- [Work instruction]:
In the records below, find the line that contains "act.wait_ge(s_pb, b + 1)" and the line that contains "act.wait_ge(s_zero, 1)". Set down exactly those lines and every line between them, and nothing more.

- [Data in this exercise]:
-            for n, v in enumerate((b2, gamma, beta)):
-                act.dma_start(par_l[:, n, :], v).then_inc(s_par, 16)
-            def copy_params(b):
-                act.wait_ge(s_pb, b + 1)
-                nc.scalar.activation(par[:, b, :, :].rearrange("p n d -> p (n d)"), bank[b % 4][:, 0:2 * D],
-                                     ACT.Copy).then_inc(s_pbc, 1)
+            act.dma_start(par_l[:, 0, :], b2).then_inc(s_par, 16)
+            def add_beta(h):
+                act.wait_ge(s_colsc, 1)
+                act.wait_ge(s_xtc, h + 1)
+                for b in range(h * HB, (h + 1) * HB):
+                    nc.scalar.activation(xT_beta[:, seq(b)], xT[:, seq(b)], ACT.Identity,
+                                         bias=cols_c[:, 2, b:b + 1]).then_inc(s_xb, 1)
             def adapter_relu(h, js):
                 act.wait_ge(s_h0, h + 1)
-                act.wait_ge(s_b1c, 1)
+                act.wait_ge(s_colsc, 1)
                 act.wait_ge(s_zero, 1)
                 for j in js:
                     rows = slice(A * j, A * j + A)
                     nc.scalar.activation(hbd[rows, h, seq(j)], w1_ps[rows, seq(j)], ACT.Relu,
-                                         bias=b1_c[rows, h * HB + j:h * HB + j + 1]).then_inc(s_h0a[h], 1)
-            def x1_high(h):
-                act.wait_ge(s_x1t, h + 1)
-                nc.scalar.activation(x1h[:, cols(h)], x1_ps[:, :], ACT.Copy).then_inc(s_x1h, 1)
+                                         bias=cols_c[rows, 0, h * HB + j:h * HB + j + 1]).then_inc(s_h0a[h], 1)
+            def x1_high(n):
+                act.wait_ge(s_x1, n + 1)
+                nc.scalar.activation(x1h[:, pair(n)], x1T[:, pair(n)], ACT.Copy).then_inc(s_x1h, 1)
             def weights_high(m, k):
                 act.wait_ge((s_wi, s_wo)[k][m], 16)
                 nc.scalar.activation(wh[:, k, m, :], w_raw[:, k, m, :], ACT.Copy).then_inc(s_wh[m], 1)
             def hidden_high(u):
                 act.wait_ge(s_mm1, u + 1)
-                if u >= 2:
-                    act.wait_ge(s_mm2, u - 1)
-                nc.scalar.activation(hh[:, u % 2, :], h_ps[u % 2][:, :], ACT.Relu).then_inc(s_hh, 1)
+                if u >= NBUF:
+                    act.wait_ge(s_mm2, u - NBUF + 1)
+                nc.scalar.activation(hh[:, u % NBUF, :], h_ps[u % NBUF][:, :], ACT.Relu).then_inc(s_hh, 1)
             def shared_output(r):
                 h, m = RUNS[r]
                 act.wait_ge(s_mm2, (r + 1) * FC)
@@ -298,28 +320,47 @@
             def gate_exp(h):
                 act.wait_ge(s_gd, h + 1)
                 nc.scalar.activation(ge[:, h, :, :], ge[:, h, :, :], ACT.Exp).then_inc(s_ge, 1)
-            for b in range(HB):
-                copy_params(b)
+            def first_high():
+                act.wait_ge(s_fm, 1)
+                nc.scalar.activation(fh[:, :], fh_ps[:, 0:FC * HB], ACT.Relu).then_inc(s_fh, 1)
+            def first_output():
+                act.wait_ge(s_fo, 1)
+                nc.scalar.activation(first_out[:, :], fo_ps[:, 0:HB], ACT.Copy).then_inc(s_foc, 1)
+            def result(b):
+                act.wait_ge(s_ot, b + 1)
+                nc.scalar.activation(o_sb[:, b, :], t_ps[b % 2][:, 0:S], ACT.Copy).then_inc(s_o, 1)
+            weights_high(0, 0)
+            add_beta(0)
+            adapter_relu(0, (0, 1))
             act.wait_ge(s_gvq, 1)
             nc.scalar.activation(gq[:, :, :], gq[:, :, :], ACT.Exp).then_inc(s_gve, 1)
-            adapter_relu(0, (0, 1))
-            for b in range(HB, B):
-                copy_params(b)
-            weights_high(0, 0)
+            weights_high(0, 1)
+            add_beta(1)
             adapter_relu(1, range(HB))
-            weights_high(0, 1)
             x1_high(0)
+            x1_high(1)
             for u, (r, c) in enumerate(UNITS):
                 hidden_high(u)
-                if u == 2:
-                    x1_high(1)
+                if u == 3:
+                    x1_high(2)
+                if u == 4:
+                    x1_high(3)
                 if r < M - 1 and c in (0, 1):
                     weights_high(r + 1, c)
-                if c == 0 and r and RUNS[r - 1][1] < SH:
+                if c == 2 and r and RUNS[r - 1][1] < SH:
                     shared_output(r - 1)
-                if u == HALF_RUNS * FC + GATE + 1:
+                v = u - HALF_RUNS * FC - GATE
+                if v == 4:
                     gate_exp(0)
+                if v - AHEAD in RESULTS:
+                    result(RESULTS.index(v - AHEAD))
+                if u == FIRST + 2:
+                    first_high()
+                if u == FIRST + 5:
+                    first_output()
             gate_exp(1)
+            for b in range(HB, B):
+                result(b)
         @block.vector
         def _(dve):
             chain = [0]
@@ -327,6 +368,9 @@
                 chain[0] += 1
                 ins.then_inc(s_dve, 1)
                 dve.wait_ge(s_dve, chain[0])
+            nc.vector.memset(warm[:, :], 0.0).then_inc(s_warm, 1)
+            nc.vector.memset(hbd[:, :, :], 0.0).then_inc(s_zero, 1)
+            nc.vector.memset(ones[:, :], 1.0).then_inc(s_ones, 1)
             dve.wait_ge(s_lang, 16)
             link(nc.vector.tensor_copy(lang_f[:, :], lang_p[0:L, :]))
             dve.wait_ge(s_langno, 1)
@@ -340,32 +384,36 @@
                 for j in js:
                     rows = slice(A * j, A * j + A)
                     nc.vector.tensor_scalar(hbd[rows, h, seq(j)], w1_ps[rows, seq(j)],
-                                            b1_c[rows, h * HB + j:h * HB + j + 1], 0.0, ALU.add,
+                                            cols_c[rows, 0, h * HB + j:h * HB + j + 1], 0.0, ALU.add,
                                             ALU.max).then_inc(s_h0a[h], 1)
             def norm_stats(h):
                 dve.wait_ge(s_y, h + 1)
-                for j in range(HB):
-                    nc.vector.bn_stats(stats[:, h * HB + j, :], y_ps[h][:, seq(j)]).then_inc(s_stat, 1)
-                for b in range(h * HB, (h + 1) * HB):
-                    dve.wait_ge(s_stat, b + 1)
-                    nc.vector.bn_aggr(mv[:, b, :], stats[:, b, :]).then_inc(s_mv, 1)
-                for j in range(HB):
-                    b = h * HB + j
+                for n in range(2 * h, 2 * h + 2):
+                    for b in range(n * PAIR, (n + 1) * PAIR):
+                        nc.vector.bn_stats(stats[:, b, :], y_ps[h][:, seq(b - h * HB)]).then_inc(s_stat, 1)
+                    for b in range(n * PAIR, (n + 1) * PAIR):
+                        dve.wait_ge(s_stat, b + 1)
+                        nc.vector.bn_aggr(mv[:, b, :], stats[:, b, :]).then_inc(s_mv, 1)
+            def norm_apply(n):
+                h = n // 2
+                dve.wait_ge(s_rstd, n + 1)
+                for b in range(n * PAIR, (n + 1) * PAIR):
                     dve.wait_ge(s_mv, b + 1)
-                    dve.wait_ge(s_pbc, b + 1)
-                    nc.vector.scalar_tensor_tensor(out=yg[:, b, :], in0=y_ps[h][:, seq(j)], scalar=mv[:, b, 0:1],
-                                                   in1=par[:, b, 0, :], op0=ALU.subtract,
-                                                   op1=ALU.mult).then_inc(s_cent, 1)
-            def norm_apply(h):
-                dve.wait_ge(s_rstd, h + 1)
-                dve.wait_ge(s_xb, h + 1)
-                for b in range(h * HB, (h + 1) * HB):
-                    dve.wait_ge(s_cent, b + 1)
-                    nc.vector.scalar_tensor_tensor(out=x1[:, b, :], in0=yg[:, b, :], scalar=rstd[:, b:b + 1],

- [Result]:
-                act.wait_ge(s_pb, b + 1)
-                nc.scalar.activation(par[:, b, :, :].rearrange("p n d -> p (n d)"), bank[b % 4][:, 0:2 * D],
-                                     ACT.Copy).then_inc(s_pbc, 1)
+            act.dma_start(par_l[:, 0, :], b2).then_inc(s_par, 16)
+            def add_beta(h):
+                act.wait_ge(s_colsc, 1)
+                act.wait_ge(s_xtc, h + 1)
+                for b in range(h * HB, (h + 1) * HB):
+                    nc.scalar.activation(xT_beta[:, seq(b)], xT[:, seq(b)], ACT.Identity,
+                                         bias=cols_c[:, 2, b:b + 1]).then_inc(s_xb, 1)
             def adapter_relu(h, js):
                 act.wait_ge(s_h0, h + 1)
-                act.wait_ge(s_b1c, 1)
+                act.wait_ge(s_colsc, 1)
                 act.wait_ge(s_zero, 1)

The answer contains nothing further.